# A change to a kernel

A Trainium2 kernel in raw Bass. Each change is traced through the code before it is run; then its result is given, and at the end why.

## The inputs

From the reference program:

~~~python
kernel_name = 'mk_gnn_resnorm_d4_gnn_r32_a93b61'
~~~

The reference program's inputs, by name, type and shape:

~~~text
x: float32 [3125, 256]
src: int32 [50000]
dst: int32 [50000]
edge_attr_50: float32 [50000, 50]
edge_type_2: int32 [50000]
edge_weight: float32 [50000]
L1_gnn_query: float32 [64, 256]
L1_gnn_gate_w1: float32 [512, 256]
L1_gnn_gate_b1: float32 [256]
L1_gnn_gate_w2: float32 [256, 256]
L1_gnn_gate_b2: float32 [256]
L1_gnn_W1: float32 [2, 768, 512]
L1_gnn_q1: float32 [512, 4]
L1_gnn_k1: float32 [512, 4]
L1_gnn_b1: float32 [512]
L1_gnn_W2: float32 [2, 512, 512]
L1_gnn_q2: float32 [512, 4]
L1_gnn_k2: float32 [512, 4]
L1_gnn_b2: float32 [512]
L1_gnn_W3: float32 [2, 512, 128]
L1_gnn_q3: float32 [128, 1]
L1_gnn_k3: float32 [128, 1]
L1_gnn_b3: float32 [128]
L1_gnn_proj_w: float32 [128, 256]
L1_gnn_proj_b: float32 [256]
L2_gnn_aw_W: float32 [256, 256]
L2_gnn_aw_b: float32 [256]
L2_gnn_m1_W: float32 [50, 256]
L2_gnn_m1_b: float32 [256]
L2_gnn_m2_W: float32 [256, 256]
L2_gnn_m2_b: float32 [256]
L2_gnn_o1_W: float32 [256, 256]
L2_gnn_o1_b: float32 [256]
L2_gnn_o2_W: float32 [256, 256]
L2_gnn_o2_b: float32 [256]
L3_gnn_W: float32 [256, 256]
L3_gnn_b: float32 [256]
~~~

+ + + + +

* _Problem statement_
Which lines above hold the string "reference"? Copy each of them.

* _Task result_
From the reference program:
The reference program's inputs, by name, type and shape:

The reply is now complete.